Abstract

Typhoid fever, caused by Salmonella enterica serovar Typhi (S. Typhi), is a global health concern and its treatment is problematic due to the rise in antimicrobial resistance (AMR). Rapid detection of patients infected with AMR positive S. Typhi is, therefore, crucial to prevent further spreading. Clustered Regularly Interspaced Short Palindromic Repeats and CRISPR-associated genes (CRISPR-Cas), is an adaptive immune system that initially was used for typing purposes. Later, it was discovered to play a role in defense against phages and plasmids, including ones that carry AMR genes, and, at present, it is being explored for its usage in diagnostics. Despite the availability of whole-genome sequences (WGS), very few studied the CRISPR-Cas system of S. Typhi, let alone in typing purposes or relation to AMR. In the present study, we analyzed the CRISPR-Cas system of S. Typhi using WGS data of 1059 isolates obtained from Bangladesh, India, Nepal, and Pakistan in combination with demographic data and AMR status. Our results reveal that the S. Typhi CRISPR loci can be classified into two groups: A (evidence level >2) and B (evidence level ≤2), in which we identified a total of 47 unique spacers and 15 unique direct repeats. Further analysis of the identified spacers and repeats demonstrated specific patterns that harbored significant associations with genotype, demographic characteristics, and AMR status, thus raising the possibility of their usage as biomarkers. Potential spacer targets were identified and, interestingly, the phage-targeting spacers belonged to the group-A and plasmid-targeting spacers to the group-B CRISPR loci. Further analyses of the spacer targets led to the identification of an S. Typhi protospacer adjacent motif (PAM) sequence, TTTCA/T. New cas-genes known as DinG, DEDDh, and WYL were also discovered in the S. Typhi genome. However, a specific variant of the WYL gene was only identified in the extensively drug-resistant (XDR) lineage from Pakistan and ciprofloxacin-resistant lineage from Bangladesh.
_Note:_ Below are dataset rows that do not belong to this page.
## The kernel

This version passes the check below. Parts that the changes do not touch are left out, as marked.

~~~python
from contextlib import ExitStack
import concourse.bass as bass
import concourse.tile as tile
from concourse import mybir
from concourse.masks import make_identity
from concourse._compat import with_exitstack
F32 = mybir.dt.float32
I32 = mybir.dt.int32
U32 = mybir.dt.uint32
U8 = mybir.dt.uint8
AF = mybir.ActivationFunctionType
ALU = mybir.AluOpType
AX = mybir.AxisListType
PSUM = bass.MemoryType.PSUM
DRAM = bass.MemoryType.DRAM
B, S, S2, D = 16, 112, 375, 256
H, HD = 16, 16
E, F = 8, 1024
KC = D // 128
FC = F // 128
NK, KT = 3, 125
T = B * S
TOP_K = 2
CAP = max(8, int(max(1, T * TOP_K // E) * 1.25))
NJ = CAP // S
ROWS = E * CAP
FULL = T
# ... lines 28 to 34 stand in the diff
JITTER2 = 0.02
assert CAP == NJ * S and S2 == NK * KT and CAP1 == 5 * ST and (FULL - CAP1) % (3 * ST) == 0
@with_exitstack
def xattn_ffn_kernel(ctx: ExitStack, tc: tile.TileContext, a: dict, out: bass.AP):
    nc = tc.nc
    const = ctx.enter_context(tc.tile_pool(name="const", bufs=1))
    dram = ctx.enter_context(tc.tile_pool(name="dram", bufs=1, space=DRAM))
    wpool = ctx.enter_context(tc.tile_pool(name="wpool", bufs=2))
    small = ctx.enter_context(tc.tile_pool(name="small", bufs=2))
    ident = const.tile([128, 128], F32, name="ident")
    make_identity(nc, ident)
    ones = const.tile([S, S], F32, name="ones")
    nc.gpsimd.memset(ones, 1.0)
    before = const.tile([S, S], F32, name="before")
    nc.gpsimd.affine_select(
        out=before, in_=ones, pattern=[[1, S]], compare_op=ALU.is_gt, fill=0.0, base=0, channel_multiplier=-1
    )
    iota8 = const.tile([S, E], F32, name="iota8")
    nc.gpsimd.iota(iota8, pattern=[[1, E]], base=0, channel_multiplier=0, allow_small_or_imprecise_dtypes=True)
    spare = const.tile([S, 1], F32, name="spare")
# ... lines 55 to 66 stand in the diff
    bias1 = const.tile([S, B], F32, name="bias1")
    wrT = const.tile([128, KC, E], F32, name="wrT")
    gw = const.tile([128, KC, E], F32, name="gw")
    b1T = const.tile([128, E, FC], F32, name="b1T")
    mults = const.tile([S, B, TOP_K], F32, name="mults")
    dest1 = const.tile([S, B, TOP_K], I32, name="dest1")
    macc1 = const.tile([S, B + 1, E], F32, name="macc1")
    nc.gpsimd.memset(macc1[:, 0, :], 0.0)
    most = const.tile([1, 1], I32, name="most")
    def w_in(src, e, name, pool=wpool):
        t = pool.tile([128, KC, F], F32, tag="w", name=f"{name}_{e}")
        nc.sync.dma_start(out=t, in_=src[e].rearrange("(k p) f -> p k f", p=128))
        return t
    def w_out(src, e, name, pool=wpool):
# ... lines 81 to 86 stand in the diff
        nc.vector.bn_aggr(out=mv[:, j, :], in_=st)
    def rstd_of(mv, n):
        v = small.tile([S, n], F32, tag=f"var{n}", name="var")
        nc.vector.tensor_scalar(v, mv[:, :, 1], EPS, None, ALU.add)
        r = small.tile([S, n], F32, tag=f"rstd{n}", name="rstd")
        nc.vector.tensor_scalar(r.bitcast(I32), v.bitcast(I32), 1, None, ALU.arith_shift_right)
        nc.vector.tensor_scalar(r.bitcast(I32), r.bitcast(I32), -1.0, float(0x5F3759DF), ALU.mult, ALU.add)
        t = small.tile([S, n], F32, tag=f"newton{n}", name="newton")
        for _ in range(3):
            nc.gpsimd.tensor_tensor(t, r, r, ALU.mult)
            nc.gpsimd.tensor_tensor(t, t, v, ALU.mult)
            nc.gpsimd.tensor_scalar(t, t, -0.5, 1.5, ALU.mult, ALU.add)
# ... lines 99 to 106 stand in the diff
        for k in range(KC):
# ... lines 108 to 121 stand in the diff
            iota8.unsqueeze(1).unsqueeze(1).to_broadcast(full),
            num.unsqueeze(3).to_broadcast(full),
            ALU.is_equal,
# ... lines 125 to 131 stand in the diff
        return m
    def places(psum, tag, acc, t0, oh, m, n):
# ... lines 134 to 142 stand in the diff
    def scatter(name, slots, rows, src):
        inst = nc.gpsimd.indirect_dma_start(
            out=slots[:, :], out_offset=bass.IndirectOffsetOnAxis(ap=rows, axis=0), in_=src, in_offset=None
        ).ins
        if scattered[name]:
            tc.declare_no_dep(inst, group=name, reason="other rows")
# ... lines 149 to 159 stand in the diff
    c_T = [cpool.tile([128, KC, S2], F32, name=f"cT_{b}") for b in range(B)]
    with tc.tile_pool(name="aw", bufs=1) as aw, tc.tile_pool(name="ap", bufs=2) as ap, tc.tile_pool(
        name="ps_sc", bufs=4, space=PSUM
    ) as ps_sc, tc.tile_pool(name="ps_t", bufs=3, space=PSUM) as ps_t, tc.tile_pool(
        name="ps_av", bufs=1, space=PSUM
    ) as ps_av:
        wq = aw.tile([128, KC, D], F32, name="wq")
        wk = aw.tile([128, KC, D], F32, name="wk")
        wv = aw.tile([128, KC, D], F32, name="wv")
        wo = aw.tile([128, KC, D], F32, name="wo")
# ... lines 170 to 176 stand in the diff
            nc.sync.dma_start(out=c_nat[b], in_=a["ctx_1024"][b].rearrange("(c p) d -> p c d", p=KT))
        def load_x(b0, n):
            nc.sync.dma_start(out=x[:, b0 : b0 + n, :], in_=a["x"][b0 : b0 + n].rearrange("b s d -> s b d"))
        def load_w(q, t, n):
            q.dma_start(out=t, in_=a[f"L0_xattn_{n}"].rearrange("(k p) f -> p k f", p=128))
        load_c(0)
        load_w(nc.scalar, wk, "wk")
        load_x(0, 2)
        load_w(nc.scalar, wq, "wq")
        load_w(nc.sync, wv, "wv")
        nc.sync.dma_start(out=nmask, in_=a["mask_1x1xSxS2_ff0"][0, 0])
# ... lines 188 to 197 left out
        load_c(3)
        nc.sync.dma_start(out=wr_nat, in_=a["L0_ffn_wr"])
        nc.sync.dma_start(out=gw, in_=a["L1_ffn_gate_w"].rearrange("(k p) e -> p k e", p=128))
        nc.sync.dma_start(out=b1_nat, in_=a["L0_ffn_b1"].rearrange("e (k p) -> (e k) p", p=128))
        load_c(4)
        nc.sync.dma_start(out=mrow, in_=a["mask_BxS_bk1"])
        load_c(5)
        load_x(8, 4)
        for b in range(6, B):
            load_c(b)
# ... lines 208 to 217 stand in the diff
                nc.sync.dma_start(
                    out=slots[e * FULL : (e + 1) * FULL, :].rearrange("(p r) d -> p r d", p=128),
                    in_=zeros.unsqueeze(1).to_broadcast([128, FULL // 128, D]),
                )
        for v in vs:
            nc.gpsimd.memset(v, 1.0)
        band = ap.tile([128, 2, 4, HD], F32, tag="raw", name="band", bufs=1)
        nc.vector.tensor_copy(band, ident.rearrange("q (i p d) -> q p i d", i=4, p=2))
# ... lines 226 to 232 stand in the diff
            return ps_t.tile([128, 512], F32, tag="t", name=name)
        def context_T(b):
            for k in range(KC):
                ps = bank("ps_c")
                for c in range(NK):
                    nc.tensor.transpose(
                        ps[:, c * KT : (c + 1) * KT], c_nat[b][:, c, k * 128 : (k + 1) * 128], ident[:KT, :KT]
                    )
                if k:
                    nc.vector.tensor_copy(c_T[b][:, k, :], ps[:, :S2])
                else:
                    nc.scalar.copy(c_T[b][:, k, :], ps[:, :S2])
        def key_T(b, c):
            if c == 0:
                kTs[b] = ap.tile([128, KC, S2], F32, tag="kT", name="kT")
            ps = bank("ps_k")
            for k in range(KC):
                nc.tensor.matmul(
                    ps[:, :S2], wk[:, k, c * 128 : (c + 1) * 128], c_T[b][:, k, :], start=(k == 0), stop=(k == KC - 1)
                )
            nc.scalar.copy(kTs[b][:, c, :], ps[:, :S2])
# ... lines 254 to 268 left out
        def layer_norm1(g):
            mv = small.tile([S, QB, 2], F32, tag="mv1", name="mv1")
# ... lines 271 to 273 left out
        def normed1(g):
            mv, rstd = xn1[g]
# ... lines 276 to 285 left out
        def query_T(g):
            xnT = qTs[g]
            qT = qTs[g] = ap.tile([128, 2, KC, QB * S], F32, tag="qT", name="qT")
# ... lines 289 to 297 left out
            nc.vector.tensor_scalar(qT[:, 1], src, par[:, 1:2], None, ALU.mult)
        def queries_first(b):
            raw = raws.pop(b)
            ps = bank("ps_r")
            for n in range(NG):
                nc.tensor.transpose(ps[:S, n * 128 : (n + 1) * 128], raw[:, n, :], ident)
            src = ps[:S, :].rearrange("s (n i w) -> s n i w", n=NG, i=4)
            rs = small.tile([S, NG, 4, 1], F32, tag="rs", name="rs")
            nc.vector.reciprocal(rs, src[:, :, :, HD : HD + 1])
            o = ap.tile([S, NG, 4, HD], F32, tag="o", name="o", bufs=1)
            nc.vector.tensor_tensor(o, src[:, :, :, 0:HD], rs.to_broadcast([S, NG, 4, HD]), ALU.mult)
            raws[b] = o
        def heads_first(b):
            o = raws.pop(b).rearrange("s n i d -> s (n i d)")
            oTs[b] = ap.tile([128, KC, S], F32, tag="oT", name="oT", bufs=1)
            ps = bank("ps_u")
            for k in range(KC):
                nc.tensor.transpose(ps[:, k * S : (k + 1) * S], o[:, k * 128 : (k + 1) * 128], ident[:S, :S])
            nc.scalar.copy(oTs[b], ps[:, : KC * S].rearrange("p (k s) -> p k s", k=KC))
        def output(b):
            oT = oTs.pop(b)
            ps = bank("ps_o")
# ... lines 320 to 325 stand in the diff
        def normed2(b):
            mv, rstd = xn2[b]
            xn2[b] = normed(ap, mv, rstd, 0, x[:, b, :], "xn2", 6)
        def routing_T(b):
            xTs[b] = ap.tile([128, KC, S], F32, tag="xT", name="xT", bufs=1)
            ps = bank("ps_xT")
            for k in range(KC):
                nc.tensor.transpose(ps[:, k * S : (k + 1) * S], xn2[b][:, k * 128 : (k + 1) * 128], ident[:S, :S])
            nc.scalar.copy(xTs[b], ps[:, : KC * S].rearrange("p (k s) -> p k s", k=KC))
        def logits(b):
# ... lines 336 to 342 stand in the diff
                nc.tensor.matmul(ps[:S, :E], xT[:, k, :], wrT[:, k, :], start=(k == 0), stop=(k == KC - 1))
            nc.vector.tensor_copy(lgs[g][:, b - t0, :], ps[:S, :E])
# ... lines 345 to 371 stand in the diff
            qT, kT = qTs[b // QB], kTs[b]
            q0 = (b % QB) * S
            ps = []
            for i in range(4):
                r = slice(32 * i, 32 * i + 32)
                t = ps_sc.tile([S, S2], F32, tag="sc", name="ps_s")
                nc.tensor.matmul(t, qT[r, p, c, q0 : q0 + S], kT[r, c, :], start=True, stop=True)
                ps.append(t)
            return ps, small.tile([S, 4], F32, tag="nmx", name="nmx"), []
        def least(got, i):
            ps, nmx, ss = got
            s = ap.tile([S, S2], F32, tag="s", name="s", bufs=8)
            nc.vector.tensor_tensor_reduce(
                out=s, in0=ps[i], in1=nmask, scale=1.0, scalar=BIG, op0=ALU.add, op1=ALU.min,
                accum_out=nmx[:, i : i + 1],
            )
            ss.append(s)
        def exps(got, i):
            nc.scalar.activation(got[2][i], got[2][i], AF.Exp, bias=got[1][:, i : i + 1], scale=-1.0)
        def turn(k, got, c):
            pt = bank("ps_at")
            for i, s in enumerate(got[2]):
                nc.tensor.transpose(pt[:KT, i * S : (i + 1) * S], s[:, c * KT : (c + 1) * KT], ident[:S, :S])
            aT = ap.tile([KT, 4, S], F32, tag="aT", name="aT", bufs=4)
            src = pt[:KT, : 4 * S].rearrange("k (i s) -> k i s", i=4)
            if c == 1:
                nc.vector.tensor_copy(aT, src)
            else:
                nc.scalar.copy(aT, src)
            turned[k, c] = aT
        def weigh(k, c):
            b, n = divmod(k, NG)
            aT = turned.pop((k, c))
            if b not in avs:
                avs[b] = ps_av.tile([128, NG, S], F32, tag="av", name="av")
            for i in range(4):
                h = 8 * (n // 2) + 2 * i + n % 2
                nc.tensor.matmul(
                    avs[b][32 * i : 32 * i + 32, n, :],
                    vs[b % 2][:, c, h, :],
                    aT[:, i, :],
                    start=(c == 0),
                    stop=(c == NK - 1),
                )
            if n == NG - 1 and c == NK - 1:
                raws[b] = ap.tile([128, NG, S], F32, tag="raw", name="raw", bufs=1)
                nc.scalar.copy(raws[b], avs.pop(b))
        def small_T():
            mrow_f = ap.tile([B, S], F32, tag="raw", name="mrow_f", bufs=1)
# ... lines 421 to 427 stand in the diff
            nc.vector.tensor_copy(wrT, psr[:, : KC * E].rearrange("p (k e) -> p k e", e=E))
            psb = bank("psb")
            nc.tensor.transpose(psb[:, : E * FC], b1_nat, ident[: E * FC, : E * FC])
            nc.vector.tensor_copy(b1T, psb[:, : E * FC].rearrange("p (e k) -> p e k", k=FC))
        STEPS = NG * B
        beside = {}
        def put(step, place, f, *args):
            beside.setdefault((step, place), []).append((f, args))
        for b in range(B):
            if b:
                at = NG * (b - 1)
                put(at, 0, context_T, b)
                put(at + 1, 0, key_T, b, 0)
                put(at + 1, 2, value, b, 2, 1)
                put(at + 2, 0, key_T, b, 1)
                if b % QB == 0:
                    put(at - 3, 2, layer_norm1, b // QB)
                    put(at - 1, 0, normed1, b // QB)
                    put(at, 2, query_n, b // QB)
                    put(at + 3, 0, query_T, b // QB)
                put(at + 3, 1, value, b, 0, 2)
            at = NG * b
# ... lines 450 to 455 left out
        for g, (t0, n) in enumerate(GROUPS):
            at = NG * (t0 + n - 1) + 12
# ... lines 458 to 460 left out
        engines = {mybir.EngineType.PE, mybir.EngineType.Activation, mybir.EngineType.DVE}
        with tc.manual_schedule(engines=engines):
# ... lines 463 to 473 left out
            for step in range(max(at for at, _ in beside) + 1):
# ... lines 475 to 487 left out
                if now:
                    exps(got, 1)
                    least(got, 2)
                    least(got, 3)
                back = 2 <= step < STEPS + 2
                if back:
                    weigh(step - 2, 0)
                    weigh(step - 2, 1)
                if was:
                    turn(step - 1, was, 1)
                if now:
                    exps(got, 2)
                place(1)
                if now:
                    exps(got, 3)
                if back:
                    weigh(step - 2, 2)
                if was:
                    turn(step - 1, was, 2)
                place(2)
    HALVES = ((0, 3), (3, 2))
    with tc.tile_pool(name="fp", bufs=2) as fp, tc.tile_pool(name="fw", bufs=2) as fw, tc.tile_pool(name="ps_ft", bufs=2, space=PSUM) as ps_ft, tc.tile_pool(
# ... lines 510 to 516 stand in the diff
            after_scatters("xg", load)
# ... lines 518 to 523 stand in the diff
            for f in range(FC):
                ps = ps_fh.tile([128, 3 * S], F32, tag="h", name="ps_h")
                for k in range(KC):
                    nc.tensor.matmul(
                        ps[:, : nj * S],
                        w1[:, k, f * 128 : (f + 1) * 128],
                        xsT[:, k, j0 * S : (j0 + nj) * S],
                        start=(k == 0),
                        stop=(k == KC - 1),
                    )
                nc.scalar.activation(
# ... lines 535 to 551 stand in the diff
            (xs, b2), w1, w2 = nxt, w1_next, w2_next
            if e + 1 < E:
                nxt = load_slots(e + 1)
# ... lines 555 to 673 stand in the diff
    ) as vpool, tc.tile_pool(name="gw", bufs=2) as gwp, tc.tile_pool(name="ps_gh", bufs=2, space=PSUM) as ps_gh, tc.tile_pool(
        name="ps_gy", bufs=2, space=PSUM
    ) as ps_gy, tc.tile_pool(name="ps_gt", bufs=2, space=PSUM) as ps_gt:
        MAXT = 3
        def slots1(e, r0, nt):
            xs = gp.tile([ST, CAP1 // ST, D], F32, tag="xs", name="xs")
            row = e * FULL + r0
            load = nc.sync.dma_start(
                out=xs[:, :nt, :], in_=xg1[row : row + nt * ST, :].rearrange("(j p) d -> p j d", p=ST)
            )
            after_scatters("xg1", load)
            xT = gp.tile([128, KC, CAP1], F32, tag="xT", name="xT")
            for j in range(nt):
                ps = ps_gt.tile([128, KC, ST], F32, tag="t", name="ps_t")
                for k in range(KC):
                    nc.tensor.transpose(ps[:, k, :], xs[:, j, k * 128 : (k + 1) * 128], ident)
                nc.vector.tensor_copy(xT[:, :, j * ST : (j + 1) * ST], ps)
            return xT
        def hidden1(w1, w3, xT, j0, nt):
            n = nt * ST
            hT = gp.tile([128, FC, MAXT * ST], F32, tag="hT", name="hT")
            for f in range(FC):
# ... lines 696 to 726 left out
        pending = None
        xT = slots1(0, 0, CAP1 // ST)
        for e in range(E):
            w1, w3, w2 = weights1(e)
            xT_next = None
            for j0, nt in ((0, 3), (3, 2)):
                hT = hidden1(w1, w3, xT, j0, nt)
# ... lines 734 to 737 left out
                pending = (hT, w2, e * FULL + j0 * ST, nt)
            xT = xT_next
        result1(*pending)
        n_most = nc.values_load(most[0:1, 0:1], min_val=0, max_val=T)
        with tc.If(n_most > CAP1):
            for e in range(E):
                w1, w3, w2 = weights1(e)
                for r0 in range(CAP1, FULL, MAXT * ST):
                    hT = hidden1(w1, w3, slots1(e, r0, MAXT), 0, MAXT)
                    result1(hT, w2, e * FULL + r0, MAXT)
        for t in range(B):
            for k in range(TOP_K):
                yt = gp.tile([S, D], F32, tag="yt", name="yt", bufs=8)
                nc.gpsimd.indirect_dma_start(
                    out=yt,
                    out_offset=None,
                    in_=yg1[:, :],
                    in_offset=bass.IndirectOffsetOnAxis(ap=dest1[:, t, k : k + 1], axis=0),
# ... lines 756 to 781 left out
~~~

From this work, we conclude that there are strong correlations between variations identified in the S. Typhi CRISPR-Cas system and endemic AMR positive S. Typhi isolates.

Highlights

  • IntroductionTyphoid fever is a systemic enteric infection, caused by Salmonella enterica serovar Typhi

  • Typhoid fever is a systemic enteric infection, caused by Salmonella enterica serovar Typhi (S.Typhi), a human-restricted bacterial pathogen [1,2]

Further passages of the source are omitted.